Cardiac Rehab Rates Still Low in Medicare and VA Populations

The analysis shows some areas in the US, specifically the regions around Nebraska and South Dakota, are performing better than others.

Cardiac Rehab Rates Still Low in Medicare and VA Populations

Only about one in six Medicare patients and even fewer of those treated in Veterans Affairs hospitals who are eligible for cardiac rehabilitation services participate in such programs after discharge, a new study concludes. Patients in West North Central states like Nebraska and the Dakotas were found to have the highest rates of participation.

The rate of cardiac rehab among the Medicare population is even lower than it was in an analysis conducted 10 years prior, said the study’s lead author, Alexis Beatty, MD, MAS (VA Puget Sound Health Care System, Seattle, WA), in an interview with TCTMD.

“So, despite the fact that cardiac rehab has been included in hospital performance measures and professional society performance measures and guidelines, we’re still not seeing any improvement in participation overall,” she added.

South Dakota and Nebraska Lead the Way

Beatty’s study, published online January 5, 2018, ahead of print in Circulation, looked at data on 143,756 Medicare patients and 88,826 veterans in the VA system who were hospitalized for MI, PCI, or CABG. The rate of participation in cardiac rehab was 16.3% among the Medicare group and just 10.3% among the Veterans Affairs group. Some variation was seen by ethnicity, with white patients being more likely than black or Hispanic patients to attend rehab.

Large, academically affiliated hospitals with on-site cardiac rehabilitation were the most likely to be in the higher quartiles of patient participation.

Looking regionally, Iowa, Nebraska, Kansas, North Dakota, Minnesota, South Dakota, and Missouri were the states with the highest overall participation rates. As a region—categorized as West North Central—those states had participation rates of 33.7% among Medicare patients and 16.6% among VA patients. Individually, South Dakota came out on top in the Medicare population, while among the VA group it was Nebraska in the top spot. The Mid Atlantic (New Jersey, New York, Pennsylvania), West South Central (Arkansas, Louisiana, Oklahoma, Texas), and Pacific (Alaska, California, Hawaii, Oregon, Washington) regions were the three lowest among both groups in participation.

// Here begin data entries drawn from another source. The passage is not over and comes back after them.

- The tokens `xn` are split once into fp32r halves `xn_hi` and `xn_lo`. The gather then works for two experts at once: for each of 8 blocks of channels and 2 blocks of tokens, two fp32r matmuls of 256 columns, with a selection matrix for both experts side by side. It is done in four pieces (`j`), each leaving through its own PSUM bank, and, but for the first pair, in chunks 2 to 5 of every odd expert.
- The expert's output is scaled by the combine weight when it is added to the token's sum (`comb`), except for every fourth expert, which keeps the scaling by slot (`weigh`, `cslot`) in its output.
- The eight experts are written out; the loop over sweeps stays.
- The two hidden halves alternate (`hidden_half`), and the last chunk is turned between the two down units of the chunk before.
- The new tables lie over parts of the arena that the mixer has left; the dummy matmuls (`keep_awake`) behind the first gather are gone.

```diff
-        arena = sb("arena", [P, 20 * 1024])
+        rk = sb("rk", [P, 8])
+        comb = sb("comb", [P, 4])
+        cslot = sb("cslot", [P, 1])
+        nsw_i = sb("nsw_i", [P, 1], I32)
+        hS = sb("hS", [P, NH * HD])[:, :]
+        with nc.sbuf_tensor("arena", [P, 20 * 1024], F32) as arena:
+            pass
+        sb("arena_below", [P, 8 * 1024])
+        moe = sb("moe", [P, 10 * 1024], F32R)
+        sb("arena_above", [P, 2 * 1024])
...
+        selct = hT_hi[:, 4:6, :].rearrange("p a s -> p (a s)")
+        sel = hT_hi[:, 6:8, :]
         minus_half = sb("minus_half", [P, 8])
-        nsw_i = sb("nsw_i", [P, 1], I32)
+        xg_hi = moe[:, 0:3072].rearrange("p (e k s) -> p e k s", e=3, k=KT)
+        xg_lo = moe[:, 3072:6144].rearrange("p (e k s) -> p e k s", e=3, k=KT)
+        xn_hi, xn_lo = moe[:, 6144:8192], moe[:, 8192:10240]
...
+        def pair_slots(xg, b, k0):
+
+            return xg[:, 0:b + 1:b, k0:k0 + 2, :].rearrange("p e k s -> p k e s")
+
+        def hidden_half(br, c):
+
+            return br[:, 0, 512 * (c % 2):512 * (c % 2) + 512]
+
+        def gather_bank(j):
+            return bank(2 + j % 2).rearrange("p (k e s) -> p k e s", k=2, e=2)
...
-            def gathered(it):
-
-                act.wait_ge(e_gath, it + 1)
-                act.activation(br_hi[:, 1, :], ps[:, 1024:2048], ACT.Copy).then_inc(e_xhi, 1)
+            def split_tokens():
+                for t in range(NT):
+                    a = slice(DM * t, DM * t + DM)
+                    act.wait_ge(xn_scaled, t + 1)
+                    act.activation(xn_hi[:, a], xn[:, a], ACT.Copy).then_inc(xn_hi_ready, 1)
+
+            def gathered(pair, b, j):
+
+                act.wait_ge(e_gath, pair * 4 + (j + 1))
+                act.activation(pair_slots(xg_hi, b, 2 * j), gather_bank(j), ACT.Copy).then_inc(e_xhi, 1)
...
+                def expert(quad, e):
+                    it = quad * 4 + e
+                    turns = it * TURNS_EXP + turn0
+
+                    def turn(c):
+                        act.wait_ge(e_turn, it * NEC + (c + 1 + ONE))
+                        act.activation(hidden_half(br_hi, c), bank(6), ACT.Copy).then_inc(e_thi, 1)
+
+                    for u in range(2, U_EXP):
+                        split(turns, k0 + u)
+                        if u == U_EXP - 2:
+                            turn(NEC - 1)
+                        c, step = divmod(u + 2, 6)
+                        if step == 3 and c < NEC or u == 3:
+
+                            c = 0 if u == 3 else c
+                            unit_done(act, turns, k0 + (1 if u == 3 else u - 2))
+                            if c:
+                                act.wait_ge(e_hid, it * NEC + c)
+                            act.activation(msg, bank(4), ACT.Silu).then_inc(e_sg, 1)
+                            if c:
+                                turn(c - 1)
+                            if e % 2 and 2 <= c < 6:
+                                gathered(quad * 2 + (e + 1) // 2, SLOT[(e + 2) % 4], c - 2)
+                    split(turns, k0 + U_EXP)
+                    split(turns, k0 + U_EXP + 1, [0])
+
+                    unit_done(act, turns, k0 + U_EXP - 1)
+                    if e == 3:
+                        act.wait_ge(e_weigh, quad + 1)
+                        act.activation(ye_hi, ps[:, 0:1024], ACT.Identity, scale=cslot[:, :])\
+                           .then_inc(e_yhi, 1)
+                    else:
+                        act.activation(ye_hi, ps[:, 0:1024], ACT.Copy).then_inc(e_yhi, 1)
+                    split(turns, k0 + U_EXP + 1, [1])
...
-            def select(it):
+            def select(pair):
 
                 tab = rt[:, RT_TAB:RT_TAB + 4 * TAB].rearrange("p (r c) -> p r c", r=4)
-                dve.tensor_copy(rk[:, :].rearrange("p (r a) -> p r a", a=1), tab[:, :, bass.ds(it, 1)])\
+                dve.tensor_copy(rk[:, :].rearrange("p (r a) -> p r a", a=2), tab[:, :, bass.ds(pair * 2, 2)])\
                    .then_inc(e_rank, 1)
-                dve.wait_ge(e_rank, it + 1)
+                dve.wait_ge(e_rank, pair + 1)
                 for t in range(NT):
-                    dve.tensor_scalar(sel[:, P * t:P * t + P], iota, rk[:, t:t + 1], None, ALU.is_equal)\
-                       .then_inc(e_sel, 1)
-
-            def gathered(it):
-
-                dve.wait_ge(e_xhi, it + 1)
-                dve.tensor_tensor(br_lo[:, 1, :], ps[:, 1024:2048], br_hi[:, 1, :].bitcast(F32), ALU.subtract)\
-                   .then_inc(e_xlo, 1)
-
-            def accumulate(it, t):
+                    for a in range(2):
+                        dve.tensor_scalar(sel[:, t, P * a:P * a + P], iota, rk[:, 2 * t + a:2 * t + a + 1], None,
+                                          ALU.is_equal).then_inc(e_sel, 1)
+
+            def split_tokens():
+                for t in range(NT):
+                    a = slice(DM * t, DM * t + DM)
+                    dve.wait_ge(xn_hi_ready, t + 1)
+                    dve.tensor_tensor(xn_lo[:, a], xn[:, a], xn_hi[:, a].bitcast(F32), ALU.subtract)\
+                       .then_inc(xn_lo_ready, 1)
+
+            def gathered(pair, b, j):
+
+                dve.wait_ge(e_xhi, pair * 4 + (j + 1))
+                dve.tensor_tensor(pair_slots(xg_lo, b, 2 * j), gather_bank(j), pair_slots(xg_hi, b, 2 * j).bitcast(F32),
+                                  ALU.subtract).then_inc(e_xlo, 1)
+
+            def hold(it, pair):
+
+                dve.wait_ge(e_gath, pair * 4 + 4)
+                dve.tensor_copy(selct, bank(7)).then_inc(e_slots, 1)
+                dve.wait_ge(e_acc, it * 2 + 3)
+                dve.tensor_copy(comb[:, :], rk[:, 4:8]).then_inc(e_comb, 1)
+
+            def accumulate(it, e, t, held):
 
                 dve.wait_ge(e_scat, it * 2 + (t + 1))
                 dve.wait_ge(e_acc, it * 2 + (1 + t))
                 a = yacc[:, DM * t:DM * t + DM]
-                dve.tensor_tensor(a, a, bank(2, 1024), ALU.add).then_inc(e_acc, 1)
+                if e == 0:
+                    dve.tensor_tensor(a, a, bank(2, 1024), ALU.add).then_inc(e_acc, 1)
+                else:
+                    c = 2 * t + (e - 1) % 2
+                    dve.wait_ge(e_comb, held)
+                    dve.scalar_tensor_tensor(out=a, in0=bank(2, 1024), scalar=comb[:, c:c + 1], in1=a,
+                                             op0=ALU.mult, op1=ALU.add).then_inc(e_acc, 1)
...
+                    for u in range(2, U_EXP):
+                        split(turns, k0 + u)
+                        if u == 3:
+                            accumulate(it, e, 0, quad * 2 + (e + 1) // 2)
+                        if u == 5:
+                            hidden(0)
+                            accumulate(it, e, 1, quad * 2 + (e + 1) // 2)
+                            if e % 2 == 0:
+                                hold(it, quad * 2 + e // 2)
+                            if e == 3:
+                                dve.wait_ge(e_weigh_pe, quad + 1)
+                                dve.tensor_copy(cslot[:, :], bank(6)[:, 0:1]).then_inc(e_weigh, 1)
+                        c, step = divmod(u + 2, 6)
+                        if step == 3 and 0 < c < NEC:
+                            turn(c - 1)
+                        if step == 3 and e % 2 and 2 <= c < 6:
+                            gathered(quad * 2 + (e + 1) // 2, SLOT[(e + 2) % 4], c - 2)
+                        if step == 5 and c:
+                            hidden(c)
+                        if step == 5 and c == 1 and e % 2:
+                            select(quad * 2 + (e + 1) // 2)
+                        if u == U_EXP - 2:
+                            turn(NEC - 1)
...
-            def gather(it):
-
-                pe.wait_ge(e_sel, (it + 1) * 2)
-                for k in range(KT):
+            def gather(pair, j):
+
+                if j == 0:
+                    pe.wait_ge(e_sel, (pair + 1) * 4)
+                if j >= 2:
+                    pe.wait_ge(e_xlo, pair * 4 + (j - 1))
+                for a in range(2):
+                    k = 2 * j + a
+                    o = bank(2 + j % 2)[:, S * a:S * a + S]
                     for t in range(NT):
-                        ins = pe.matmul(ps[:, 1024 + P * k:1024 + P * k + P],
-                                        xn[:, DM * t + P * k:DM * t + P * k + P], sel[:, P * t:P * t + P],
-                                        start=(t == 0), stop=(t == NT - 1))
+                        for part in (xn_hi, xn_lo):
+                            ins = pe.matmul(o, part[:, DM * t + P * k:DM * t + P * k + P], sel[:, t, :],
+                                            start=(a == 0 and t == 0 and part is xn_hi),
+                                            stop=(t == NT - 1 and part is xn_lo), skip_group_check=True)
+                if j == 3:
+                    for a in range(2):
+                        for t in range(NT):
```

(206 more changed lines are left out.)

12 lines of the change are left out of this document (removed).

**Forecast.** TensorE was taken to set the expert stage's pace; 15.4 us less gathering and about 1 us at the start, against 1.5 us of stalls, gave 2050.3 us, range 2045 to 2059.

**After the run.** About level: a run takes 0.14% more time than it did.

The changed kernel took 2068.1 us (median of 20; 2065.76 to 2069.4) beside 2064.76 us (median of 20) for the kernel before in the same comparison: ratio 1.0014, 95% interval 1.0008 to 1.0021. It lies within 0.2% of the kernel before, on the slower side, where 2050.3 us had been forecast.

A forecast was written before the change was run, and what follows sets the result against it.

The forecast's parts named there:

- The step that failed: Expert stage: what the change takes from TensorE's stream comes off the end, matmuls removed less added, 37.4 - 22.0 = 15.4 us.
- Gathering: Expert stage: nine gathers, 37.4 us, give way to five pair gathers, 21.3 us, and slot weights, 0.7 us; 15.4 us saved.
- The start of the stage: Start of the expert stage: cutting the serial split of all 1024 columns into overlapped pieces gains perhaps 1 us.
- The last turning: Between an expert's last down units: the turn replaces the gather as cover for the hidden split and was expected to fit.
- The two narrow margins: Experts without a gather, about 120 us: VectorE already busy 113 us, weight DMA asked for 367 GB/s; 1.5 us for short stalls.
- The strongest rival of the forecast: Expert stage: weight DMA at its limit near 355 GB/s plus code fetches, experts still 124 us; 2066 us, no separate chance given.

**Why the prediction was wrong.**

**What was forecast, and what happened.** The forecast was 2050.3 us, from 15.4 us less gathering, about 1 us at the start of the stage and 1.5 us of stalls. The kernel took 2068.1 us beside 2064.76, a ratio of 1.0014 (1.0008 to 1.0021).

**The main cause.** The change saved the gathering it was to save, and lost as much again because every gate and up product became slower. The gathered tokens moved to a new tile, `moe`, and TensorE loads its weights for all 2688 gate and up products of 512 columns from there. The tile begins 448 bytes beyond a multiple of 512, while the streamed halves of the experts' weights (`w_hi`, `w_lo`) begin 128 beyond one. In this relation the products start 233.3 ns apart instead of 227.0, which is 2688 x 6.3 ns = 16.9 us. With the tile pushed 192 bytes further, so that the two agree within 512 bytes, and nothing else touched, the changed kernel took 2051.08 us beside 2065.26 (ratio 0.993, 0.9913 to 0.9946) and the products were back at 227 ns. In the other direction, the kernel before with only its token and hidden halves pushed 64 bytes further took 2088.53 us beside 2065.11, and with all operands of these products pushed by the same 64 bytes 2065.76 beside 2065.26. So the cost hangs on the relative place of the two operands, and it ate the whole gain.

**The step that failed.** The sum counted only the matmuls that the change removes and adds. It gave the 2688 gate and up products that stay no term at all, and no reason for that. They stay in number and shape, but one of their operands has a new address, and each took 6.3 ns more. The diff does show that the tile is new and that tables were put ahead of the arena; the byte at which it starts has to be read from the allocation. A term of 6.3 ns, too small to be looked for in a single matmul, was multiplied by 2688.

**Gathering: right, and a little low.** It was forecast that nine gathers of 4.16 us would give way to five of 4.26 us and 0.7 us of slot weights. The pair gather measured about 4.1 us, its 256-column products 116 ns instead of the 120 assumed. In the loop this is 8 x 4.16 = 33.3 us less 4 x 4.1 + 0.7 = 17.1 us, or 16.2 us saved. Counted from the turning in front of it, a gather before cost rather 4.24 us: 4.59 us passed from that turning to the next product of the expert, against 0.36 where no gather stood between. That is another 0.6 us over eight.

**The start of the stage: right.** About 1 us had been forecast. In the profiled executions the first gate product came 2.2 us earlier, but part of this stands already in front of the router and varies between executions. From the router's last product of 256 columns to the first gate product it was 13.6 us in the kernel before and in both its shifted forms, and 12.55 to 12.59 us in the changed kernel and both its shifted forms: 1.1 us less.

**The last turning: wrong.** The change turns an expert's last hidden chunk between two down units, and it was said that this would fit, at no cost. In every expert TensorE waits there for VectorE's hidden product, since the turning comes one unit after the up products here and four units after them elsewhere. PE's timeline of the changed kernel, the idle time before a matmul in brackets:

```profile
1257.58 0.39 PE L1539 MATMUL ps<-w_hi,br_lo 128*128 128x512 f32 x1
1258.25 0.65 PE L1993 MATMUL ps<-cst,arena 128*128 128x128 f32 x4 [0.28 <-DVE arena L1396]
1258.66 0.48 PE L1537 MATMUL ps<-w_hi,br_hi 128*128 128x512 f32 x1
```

The hope is that we can learn from the high-performing sites to improve performance at the low-performing sites. Krishna G. Aragam

“There are a few areas of the country that appear to be doing better than others at getting their patients to participate in cardiac rehab,” Beatty noted.

Answers to the big question of why and how they are doing that are elusive. While individual patient factors, hospital factors, and socioeconomic status each may play a small role in rehab patterns, Beatty said the overall conclusion of her group is that more research is needed to understand and even out the variability.

Learning From High Performers

Speaking with TCTMD, Krishna G. Aragam, MD (Massachusetts General Hospital, Boston), agreed, adding that the study provides “more weight” to the theory of regional trends in cardiac rehab, especially since it shows these trends are consistent in both the Medicare and VA populations.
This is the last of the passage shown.